Ideas

Why the 'Great Acceleration' is giving the Anthropocene an identity crisis

We’ve heard of the Anthropocene: how human activity has altered the planet. But the Great Acceleration? It’s that period from 1950 onwards, when the same human activities revved up even more, and are still accelerating. IDEAS contributor David Kattenburg examines the crucial, and sometimes contested, meanings of this age of Great Acceleration.

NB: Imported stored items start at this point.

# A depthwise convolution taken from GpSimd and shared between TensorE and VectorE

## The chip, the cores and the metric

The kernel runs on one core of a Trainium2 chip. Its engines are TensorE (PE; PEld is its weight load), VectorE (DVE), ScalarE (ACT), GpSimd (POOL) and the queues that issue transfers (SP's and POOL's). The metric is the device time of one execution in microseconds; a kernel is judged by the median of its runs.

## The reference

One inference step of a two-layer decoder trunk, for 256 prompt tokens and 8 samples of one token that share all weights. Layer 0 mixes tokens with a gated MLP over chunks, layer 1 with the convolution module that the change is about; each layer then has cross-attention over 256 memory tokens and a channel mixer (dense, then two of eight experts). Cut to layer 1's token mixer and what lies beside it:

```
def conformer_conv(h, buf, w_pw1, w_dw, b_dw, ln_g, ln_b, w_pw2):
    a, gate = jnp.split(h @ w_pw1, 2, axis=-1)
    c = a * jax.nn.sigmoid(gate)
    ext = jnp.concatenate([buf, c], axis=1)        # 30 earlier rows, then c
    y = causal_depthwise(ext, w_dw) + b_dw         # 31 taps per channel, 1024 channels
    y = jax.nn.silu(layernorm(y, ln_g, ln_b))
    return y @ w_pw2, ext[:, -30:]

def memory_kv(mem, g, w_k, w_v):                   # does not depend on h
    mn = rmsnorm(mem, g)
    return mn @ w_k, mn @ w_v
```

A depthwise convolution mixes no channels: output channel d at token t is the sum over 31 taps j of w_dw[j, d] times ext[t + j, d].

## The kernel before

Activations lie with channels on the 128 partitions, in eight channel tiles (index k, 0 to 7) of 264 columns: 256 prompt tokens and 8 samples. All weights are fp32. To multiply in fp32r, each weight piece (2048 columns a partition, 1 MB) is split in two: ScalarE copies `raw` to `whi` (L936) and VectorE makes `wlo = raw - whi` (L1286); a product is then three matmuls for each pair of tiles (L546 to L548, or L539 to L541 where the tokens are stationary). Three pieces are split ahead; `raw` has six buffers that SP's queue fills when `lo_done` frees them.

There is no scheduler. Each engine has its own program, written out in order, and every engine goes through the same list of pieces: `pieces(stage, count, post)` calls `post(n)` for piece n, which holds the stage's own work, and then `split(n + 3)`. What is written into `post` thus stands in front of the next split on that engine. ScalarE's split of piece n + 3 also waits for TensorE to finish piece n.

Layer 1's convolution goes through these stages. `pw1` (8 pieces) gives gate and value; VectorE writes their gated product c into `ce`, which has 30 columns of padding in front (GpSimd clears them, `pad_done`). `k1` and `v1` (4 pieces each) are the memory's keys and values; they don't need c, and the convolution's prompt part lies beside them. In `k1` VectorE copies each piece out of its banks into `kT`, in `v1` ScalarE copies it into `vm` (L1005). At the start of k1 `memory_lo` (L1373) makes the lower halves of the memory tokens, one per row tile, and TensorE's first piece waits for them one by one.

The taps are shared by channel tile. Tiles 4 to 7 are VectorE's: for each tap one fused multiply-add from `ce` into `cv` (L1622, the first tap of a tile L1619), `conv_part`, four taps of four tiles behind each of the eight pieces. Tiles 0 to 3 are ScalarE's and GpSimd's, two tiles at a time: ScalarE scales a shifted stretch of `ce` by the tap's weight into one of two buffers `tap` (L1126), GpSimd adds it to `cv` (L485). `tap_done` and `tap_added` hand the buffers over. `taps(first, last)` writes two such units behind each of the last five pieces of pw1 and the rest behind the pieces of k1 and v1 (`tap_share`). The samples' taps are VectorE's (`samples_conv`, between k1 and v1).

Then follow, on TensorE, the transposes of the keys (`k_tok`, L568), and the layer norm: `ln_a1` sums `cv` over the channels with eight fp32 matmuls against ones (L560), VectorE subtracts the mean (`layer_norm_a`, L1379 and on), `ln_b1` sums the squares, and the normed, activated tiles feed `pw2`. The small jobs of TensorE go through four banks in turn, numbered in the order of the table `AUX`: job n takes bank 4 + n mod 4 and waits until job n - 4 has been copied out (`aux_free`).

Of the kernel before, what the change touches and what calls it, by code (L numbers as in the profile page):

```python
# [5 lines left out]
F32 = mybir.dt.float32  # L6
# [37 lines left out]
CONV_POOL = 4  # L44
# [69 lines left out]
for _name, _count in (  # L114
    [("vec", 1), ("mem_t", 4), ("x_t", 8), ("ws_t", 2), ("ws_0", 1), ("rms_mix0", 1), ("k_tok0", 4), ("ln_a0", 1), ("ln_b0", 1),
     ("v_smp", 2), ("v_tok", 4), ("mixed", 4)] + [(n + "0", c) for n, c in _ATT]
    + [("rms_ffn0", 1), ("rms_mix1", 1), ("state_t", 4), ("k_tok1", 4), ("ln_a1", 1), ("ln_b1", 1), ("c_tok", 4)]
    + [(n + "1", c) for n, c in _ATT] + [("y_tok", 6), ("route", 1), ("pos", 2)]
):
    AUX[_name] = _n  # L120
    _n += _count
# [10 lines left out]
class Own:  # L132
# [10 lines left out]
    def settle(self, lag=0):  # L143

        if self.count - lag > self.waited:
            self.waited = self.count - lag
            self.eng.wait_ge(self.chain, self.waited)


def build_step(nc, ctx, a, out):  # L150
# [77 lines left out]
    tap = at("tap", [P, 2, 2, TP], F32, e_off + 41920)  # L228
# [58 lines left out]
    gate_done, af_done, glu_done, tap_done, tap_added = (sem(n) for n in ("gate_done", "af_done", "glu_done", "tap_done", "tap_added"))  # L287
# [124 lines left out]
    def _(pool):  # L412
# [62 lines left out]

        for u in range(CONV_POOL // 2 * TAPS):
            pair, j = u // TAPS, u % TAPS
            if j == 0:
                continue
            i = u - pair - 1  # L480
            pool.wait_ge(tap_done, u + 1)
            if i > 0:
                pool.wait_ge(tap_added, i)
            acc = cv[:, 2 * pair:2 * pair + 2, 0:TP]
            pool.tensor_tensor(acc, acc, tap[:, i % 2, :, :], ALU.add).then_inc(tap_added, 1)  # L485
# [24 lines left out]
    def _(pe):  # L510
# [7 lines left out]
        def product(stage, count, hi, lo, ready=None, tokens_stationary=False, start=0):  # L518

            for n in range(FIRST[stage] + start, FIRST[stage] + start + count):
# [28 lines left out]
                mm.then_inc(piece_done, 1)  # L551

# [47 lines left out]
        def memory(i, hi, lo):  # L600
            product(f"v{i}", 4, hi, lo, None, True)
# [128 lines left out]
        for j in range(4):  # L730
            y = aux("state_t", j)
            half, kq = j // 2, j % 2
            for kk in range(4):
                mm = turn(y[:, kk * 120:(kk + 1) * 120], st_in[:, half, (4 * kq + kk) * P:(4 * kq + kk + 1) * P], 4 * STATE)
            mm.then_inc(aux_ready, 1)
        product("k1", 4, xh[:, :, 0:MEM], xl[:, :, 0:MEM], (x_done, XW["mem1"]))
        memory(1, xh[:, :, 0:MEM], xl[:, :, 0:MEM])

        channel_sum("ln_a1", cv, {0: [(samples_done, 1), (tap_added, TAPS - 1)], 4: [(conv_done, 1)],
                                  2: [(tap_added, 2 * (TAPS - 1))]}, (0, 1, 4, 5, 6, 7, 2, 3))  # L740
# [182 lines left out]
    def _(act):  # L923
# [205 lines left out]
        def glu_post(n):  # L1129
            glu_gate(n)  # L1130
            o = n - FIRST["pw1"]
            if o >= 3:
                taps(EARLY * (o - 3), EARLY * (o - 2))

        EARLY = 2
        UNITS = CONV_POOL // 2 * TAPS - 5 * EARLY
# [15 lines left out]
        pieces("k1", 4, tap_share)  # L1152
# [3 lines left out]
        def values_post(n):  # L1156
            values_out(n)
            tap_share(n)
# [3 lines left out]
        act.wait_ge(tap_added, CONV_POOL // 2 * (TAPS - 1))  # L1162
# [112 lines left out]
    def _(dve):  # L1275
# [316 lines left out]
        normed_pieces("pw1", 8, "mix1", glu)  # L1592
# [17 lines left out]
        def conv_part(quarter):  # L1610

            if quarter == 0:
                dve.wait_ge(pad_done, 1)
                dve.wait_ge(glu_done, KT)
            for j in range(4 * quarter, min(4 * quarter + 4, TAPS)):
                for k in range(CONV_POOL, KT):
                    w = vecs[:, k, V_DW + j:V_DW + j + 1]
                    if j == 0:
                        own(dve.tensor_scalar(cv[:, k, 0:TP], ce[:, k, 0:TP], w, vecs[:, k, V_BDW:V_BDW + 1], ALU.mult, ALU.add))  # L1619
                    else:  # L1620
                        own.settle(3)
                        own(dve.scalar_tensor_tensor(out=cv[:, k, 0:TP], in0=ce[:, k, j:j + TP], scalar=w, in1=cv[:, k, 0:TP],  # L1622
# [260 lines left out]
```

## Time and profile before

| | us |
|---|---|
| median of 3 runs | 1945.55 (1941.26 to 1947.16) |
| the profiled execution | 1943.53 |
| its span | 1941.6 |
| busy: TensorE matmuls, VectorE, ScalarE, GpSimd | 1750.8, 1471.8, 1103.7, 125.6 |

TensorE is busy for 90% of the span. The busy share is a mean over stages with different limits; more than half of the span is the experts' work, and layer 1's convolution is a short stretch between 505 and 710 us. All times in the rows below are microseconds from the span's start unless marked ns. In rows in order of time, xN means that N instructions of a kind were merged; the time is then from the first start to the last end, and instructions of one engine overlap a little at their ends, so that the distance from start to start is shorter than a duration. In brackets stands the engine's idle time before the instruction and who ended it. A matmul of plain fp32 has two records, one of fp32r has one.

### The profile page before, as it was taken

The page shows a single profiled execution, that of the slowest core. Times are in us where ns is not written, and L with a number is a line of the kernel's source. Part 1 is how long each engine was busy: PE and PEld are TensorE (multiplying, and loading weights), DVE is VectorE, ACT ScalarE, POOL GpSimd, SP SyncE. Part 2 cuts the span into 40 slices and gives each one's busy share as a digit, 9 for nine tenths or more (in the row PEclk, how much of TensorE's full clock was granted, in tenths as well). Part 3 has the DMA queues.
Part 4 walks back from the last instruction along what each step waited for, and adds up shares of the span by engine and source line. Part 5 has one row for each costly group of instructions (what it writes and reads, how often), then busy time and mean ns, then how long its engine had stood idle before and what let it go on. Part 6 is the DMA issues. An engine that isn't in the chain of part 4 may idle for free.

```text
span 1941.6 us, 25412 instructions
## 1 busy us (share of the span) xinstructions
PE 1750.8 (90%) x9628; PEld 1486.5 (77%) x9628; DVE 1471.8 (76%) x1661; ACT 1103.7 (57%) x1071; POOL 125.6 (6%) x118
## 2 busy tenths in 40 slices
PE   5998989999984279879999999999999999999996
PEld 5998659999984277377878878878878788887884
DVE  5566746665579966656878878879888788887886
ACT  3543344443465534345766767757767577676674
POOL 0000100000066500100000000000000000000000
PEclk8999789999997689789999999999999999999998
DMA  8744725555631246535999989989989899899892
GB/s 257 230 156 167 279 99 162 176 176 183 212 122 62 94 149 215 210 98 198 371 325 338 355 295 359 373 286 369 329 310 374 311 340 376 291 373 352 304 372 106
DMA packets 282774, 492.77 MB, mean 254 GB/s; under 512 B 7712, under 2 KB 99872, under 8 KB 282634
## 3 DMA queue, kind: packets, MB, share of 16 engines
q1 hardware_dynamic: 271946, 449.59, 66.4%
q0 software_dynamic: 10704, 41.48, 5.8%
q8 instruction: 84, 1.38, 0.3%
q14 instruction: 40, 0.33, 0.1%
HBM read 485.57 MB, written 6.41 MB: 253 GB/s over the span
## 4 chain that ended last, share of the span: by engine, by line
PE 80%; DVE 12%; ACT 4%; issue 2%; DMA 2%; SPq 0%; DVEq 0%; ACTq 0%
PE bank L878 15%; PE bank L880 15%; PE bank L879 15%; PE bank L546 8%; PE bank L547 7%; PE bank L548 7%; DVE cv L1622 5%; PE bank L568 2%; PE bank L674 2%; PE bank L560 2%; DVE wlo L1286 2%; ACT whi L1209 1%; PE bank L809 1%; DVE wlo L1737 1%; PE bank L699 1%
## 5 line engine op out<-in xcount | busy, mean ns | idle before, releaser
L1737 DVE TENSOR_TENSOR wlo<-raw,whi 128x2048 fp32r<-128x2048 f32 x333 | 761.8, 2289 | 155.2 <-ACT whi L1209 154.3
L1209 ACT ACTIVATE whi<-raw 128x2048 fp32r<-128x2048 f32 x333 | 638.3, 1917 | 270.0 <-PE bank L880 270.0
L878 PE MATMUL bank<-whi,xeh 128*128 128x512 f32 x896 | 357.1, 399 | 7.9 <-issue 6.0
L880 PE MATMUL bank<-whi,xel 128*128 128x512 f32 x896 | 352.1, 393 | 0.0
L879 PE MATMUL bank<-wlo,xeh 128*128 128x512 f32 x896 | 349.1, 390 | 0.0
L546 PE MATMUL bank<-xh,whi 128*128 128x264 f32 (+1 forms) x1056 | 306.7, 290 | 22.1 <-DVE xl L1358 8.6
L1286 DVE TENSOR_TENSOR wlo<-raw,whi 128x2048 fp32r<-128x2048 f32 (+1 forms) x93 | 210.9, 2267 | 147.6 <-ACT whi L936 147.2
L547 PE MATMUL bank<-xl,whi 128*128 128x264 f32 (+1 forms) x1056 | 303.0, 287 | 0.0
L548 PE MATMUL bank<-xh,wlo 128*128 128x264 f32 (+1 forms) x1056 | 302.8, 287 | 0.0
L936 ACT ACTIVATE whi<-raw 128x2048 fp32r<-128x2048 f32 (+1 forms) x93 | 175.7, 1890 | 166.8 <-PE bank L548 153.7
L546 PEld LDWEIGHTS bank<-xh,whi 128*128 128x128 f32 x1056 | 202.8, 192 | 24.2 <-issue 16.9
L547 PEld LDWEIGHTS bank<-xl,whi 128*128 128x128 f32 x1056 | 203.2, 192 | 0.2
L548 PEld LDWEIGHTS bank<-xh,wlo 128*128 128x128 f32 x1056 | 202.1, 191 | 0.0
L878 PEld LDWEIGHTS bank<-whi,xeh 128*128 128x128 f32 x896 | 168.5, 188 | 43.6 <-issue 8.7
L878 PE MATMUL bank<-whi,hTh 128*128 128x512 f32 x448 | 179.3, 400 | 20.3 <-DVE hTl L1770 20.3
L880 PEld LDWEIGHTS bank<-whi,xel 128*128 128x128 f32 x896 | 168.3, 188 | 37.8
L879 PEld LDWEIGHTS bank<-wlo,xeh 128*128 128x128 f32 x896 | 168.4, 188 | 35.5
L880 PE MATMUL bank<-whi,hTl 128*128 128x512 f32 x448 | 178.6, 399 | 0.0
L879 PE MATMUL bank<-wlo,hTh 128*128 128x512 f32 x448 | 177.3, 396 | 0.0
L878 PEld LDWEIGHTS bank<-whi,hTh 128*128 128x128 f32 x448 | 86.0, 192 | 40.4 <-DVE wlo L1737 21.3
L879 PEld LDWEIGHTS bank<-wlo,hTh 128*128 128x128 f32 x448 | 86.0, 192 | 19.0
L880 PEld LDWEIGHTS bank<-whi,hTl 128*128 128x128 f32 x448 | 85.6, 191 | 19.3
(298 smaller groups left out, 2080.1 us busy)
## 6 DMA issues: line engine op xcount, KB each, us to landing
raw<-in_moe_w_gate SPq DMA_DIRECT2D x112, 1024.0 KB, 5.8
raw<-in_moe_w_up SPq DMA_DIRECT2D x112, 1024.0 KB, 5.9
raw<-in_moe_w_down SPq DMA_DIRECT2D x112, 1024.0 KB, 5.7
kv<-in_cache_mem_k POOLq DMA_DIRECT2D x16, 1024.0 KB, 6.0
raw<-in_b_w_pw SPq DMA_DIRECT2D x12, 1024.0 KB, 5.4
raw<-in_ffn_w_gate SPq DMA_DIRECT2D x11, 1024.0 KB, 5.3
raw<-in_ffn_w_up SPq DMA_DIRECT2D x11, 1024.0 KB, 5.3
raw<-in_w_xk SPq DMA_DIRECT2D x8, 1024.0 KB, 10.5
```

Not all geologists agree humans have transformed Earth’s surface in 70 years

The mushroom cloud of the first test of a hydrogen bomb, "Ivy Mike" looms over the Pacific Ocean in 1952.
A mushroom cloud from the first test of a hydrogen bomb, ‘Ivy Mike,’ loomed over the Pacific Ocean in 1952, packed with Plutonium-239 that spread around the planet. Some scientists suggest the proposed geological epoch known as the Anthropocene began around then, marked in sediments by Plutonium and other human wastes. (Reuters)

*Originally published on April 24, 2023.

Big ideas take years to incubate.

Back in 2000, Dutch chemist Paul Crützen's idea that humans have transformed Earth, pushing it into a new geological age that he dubbed the Anthropocene, sparked interest and controversy in the social sciences — and lots of buzz in the popular media.

For Earth system scientists — those who study how the planet's atmosphere, hydrosphere, rocky crust and biosphere work, in tandem — the idea was immediately compelling. 

But some geologists — those who chart Earth's history recorded in hard rock and soft sediments — are more skeptical. 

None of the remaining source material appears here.